24.3: Chemotherapie-induzierte Übelkeit und Erbrechen: Neurokinin-1

Neurokinin-1-Rezeptoren (NK_1) sind im gesamten Magen-Darm-Trakt, in den Vagusafferenzen und in wichtigen ZNS-Regionen verteilt, darunter im zentralen Brechzentrum und in der Chemorezeptor-Triggerzone (CTZ). Chemotherapeutika stimulieren Enterochromaffinzellen im Magen-Darm-Trakt, große Mengen von Substanz P (SP) freizusetzen. SP ist ein Neuropeptid, das von bestimmten sensorischen Nerven als Reaktion auf viele verschiedene Stressfaktoren freigesetzt wird, darunter auch solche in der von der Chemotherapie betroffenen Magen-Darm-Schleimhaut. SP bindet und aktiviert diese NK_1-Rezeptoren, was zu der mit der Chemotherapie verbundenen Übelkeit und dem Erbrechen führt.

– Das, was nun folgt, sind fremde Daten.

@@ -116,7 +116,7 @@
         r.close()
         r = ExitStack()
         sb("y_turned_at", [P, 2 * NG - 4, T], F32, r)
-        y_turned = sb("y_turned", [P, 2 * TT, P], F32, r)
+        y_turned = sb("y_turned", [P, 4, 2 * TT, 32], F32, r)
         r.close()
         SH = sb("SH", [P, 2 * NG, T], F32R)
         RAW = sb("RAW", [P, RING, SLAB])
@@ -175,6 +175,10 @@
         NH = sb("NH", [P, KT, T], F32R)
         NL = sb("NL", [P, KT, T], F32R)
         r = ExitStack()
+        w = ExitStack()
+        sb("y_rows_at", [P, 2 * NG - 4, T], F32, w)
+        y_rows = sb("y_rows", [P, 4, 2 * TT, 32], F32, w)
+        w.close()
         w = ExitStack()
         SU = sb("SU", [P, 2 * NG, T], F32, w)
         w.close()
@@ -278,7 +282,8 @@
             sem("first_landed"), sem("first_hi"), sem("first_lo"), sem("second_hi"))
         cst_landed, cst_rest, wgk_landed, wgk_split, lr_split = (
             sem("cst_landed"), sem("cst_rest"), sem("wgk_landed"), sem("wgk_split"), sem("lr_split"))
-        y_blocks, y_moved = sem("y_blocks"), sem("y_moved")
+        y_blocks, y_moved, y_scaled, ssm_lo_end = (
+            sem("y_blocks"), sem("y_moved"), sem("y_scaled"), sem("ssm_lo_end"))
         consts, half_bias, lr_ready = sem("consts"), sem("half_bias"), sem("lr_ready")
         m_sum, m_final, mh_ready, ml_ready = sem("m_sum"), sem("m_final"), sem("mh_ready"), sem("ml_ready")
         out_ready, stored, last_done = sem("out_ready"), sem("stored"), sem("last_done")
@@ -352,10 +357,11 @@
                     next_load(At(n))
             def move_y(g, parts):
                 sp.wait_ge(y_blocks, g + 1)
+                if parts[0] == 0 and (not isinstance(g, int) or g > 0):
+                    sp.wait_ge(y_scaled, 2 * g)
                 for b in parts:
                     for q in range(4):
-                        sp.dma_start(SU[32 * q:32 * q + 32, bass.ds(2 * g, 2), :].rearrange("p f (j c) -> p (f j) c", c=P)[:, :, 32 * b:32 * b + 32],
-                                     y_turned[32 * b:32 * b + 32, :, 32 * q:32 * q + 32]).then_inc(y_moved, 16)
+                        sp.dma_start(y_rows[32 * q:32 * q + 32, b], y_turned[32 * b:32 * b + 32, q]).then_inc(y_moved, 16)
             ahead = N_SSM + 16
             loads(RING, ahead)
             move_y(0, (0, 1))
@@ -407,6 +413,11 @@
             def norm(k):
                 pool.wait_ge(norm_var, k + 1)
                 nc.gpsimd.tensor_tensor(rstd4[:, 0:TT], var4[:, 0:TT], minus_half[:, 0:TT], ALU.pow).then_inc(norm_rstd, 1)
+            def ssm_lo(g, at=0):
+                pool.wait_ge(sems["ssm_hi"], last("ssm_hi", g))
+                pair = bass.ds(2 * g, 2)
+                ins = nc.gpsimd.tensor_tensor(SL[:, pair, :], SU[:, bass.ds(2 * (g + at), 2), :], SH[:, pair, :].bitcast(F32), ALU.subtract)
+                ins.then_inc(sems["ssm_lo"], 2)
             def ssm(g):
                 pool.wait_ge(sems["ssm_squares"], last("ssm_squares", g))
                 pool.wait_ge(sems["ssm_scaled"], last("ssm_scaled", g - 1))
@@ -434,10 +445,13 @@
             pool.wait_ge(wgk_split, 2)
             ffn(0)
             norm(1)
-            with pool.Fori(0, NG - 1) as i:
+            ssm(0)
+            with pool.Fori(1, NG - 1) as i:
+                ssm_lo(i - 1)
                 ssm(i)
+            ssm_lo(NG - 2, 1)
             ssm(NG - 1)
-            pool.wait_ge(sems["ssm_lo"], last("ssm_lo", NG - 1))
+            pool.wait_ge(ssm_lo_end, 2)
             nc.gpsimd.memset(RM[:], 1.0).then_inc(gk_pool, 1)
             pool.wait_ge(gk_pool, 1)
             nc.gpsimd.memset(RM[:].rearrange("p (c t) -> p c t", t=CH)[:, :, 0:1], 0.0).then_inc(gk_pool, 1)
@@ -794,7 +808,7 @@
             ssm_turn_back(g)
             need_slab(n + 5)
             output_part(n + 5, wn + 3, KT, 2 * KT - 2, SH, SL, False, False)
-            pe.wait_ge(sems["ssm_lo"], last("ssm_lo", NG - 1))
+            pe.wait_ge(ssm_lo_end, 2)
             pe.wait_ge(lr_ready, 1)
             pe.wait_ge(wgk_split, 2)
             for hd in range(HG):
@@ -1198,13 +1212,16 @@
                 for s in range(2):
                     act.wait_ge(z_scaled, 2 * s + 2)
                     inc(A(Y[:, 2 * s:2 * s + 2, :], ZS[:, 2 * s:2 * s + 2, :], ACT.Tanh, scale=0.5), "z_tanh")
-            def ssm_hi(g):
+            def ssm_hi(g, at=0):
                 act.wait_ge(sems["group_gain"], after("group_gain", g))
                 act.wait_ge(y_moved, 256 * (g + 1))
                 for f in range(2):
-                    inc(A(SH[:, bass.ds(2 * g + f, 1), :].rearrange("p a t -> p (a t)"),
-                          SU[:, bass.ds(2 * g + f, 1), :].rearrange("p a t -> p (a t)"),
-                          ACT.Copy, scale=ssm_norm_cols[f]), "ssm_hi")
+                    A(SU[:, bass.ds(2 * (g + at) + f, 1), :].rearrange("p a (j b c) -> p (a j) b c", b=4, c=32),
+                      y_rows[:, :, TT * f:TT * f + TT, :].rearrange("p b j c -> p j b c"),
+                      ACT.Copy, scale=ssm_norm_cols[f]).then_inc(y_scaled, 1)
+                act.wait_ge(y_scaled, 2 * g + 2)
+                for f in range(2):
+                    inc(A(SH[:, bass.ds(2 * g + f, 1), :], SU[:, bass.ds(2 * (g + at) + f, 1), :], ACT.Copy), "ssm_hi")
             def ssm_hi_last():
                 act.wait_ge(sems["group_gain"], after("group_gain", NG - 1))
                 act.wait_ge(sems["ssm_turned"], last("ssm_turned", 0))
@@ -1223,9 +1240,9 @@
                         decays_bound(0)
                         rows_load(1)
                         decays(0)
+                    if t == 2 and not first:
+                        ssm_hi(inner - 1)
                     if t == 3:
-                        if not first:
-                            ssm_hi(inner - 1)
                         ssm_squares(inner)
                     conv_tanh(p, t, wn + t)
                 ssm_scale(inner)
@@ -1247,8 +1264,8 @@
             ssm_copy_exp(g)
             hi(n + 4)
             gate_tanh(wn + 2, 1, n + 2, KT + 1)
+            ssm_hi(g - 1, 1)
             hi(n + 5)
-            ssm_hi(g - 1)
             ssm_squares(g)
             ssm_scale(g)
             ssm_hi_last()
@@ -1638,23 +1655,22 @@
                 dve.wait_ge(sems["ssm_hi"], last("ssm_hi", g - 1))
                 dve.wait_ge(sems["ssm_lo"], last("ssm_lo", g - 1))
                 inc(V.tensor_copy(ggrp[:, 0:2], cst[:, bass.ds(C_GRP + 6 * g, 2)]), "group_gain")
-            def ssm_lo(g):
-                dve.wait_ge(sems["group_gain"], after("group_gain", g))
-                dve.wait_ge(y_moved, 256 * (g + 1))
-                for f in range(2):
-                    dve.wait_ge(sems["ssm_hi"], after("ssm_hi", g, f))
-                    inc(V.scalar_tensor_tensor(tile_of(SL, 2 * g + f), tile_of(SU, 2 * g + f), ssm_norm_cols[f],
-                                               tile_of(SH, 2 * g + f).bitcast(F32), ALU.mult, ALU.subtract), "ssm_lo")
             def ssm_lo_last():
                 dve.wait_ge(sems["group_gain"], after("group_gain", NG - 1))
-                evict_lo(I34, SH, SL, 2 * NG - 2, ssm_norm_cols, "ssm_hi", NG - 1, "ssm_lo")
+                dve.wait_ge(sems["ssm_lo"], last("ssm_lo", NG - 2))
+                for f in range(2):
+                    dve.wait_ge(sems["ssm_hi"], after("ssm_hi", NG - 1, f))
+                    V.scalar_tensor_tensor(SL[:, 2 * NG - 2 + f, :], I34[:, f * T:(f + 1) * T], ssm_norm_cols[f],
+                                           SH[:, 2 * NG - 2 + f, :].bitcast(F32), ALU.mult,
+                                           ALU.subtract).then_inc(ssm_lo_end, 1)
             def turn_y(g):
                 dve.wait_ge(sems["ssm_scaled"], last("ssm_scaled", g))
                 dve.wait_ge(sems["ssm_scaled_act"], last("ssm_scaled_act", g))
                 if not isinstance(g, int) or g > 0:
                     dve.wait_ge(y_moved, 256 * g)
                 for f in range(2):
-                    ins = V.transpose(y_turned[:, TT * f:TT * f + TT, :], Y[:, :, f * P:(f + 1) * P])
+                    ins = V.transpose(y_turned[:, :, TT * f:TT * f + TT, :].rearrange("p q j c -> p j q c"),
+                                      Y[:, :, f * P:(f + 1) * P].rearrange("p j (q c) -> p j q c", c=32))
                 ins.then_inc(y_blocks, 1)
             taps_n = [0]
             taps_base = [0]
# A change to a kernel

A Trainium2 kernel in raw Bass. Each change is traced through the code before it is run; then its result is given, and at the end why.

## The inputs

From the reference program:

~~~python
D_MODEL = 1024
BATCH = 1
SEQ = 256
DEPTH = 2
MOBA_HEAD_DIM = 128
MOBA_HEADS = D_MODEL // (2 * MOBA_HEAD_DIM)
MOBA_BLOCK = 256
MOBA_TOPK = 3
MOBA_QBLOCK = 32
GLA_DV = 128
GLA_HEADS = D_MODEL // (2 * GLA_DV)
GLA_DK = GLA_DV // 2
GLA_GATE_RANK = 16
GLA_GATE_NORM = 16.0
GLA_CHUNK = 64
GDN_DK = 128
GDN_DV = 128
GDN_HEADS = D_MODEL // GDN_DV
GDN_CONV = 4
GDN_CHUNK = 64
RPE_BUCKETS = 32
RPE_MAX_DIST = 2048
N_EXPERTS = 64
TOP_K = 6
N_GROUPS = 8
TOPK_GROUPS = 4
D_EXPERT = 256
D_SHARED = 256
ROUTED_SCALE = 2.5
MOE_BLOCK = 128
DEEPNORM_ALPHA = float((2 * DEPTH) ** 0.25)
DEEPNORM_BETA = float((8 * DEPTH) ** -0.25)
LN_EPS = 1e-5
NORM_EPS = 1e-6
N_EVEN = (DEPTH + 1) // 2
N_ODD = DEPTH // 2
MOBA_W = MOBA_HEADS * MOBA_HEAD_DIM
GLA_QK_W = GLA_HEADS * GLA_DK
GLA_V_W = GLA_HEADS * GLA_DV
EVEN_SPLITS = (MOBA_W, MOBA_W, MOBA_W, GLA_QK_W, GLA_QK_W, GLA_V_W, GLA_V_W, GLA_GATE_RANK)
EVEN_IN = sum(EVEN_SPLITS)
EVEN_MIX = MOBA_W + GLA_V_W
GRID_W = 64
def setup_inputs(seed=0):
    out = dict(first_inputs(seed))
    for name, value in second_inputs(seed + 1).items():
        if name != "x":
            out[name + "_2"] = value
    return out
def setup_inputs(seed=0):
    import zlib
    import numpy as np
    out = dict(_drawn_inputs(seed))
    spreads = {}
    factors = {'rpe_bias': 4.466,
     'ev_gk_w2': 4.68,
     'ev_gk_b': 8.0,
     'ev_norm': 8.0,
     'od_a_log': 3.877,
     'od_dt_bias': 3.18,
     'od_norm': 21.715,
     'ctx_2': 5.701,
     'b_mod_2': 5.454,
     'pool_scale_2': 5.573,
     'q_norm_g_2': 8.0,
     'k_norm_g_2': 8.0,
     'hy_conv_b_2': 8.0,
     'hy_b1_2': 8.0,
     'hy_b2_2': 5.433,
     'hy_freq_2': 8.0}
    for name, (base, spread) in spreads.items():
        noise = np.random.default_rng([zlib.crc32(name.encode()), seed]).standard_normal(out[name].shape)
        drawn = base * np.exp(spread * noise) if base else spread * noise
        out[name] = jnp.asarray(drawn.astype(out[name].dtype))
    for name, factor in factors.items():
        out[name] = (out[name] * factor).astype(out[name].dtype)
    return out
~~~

NK_1-Rezeptorantagonisten wie Aprepitant (Emend), Netupitant (Akynzeo) und Rolapitant (Varubi) wurden entwickelt, um dieser physiologischen Reaktion entgegenzuwirken. Diese Medikamente passieren die Blut-Hirn-Schranke, binden selektiv an NK_1-Rezeptoren und hemmen die Bindung von Substanz P, wodurch durch Chemotherapie-induzierte Übelkeit und Erbrechen (CINV) verhindert werden.

CINV verläuft typischerweise in zwei Phasen: die akute Phase, die sich innerhalb weniger Stunden nach der Chemotherapie entwickelt, und die verzögerte Phase, die zwei bis fünf Tage nach der Behandlung auftritt. Während die meisten Antiemetika die akute Phase von CINV wirksam kontrollieren, sind NK_1-Rezeptorantagonisten besonders wirksam bei der Hemmung der verzögerten Phase. Für optimale Ergebnisse werden sie typischerweise zusammen mit einem 5-HT3-Antagonisten und Dexamethason verwendet.

Diese Antagonisten werden hauptsächlich über den CYP3A4-Stoffwechselweg der Leber verstoffwechselt. Sie können jedoch den Leberstoffwechsel von Zytostatika wie Docetaxel (Taxotere), Paclitaxel (Taxol) und Imatinib (Glivec) unterdrücken. Zu den Nebenwirkungen können Müdigkeit, Bauchschmerzen, Durchfall, Schluckauf und selten Neutropenie gehören.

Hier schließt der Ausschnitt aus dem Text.